The shell was sleeping in read() on stdin. SIGCHLD arrived (from cat exiting), sleep_signalable_until() saw pending signals, returned EINTR, and the shell exited with status 1.

Fix: send_signal() now checks the signal's current action. Signals with SigAction::Ignore disposition are silently dropped — they're never queued and never wake the process. Signals with explicit handlers or terminate/stop/continue dispositions are delivered normally.

Bug 3: sys_read Held fd Table Lock Across FileLike::read()

A performance optimization in sys_read held the opened file table's spinlock for the entire duration of the read, avoiding a 20ns Arc clone/drop. But this created a deadlock: reading /proc/self/status calls ProcPidStatus::read() which locks the same fd table to count open file descriptors (FDSize field).

Same issue in sys_getdents64 — reading /proc/self/fd/ tried to enumerate the fd table while the directory fd's lock was still held.

Fix: both sys_read and sys_getdents64 now clone the Arc and release the fd table lock before calling into the file's read method. The 20ns overhead is negligible compared to correctness.

Mount Point Confusion (inode 0)

ProcPidDir returned inode number 0 from stat(). The mount table is keyed by inode number, and if any mount point also had inode 0, the VFS would incorrectly redirect /proc/1/ to that filesystem. Fix: ProcPidDir and ProcPidFdDir now return unique inode numbers (0x70000000 + pid).

The Test Suite

These bugs motivated a dedicated syscall correctness test suite (tests/test.c).

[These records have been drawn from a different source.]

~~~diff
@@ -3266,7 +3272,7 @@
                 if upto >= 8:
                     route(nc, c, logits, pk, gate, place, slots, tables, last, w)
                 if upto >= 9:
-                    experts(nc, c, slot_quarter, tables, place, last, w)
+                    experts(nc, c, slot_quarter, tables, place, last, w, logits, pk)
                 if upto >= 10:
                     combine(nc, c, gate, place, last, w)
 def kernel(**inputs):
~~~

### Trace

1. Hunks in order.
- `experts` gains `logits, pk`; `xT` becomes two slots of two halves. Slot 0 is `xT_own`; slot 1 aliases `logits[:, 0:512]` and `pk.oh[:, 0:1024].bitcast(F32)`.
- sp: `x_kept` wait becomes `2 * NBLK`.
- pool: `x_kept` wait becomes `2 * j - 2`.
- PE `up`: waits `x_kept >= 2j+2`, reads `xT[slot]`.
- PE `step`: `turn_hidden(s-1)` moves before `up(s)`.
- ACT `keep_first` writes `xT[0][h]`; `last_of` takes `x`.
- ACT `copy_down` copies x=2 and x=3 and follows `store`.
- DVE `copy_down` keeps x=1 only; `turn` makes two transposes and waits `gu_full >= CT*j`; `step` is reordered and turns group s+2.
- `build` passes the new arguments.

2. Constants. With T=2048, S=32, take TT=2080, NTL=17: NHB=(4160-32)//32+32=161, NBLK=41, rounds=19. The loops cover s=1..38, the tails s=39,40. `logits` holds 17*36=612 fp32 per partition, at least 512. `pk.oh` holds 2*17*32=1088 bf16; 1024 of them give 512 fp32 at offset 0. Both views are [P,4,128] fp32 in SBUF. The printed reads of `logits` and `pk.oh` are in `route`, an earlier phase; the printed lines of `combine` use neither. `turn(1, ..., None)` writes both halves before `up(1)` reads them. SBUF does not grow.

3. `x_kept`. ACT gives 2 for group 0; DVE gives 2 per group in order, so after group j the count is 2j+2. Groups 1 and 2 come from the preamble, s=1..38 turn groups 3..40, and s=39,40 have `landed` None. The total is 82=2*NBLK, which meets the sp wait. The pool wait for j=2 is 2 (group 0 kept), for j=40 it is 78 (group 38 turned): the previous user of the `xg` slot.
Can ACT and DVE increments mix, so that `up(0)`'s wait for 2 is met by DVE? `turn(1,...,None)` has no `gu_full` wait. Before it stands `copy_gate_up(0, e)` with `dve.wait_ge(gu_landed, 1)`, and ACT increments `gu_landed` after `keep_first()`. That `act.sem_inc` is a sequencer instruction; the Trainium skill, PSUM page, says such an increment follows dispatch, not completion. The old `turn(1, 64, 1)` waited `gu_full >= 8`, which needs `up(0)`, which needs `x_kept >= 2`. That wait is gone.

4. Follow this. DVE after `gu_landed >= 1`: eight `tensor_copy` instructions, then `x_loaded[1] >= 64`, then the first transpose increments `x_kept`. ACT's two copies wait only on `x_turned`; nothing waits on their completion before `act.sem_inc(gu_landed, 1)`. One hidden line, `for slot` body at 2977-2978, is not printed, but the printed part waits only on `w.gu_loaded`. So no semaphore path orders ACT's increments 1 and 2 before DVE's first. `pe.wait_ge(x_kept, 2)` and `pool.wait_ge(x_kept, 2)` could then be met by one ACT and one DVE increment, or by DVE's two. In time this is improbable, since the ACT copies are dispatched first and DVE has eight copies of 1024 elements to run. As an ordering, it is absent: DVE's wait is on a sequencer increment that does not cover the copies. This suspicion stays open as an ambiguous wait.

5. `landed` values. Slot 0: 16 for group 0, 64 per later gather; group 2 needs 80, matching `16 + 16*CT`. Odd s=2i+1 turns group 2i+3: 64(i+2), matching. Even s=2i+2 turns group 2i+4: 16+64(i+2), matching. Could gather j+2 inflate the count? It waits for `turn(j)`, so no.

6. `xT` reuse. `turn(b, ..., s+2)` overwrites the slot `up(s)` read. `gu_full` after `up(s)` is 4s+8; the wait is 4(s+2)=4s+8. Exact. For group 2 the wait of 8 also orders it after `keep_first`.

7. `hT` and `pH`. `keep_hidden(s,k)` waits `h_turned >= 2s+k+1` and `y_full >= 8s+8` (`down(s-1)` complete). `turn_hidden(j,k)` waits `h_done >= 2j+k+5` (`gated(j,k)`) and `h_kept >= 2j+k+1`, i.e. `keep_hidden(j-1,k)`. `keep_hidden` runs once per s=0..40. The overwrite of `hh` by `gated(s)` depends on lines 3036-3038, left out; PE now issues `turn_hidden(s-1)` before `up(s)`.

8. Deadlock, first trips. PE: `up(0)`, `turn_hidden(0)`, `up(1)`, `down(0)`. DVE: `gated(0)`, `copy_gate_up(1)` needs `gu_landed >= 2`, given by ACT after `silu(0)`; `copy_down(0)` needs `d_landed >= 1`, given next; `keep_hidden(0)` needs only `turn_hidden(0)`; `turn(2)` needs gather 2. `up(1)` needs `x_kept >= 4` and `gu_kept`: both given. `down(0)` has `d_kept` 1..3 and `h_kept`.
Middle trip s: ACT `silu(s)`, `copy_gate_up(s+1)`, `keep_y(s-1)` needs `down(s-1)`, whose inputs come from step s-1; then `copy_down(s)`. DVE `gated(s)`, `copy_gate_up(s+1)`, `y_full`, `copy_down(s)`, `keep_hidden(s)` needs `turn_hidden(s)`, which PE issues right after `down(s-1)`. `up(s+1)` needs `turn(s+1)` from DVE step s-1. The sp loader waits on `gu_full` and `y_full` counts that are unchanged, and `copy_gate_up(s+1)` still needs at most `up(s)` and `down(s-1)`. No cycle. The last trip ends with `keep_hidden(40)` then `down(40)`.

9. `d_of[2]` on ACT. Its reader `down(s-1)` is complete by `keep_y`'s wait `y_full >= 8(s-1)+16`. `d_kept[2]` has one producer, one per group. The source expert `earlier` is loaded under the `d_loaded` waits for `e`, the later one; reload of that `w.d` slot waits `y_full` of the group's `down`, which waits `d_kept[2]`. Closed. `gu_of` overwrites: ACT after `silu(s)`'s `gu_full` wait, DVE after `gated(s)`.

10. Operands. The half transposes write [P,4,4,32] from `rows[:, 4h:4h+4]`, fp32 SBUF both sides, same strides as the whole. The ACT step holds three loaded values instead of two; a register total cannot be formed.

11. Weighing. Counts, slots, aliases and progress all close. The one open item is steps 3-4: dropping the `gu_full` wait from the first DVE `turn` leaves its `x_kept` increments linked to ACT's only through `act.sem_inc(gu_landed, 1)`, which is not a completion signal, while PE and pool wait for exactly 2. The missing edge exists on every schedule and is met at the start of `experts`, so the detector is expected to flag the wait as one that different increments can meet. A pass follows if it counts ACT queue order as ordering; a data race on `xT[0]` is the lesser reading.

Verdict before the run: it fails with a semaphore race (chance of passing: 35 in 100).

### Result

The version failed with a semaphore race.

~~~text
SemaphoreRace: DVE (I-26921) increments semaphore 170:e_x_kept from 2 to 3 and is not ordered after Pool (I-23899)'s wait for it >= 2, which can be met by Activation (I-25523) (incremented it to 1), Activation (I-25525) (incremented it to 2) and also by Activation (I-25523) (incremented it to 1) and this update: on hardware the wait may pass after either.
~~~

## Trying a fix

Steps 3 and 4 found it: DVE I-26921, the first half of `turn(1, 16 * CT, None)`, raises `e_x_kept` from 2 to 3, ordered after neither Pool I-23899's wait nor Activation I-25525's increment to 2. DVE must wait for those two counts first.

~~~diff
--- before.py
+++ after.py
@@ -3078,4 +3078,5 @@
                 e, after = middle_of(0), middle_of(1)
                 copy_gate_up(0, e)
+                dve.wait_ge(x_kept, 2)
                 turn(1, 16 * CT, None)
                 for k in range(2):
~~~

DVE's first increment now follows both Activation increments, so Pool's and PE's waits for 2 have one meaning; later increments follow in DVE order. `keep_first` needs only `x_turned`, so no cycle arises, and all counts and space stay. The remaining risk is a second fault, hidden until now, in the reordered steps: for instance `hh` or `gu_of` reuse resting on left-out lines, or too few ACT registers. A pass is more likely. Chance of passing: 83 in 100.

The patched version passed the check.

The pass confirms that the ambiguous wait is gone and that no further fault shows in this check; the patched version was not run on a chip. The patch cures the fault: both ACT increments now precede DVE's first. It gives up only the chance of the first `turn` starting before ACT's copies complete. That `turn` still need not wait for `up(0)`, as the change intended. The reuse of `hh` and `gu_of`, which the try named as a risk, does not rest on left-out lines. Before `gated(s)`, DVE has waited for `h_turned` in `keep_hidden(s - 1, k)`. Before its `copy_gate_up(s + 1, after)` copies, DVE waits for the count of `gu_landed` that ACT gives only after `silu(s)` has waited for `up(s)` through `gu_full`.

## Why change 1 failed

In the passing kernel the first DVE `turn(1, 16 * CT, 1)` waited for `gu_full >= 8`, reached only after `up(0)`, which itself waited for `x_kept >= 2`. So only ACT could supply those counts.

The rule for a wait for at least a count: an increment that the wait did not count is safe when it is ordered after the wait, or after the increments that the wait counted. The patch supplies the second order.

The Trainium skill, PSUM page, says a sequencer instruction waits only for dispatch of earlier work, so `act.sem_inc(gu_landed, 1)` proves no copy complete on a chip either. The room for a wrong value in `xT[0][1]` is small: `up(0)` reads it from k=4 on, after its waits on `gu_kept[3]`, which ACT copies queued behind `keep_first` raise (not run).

It's a static musl binary that runs 24 tests covering:

  • Poll correctness (5 tests): stdin, /dev/null, pipes, tmpfs, procfs
  • Procfs content (8 tests): status, maps, fd/, cpuinfo, uptime, etc.
  • Basic syscalls (11 tests): fork/wait, mmap, dup2, signals, etc.

make test builds the test binary, boots it as PID 1 in QEMU, and checks for any FAIL lines. The test suite would have caught all three bugs above on first run.

What's Next

Phase 5 implements the VirtIO block device driver — the hardware foundation for reading and writing disk sectors. This gives Kevlar access to persistent storage for the first time, paving the way for ext2 filesystem support in Phase 6.